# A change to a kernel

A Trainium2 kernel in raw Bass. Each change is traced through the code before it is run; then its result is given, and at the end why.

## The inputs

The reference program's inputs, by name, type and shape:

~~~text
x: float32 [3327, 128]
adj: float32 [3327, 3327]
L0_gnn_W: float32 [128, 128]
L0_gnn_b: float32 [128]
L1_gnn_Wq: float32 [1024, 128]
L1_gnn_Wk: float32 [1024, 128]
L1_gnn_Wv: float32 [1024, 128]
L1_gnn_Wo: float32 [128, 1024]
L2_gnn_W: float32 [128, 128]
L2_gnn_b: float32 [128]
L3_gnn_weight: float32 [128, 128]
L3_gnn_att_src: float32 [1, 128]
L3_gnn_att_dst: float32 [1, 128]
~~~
--- --- ---
Work order: Print exactly the lines above, between the one holding "L1_gnn_Wq: float32 [1024, 128]" and the one holding "L3_gnn_att_src: float32 [1, 128]", inclusive, and nothing besides.

Expected output:
L1_gnn_Wq: float32 [1024, 128]
L1_gnn_Wk: float32 [1024, 128]
L1_gnn_Wv: float32 [1024, 128]
L1_gnn_Wo: float32 [128, 1024]
L2_gnn_W: float32 [128, 128]
L2_gnn_b: float32 [128]
L3_gnn_weight: float32 [128, 128]
L3_gnn_att_src: float32 [1, 128]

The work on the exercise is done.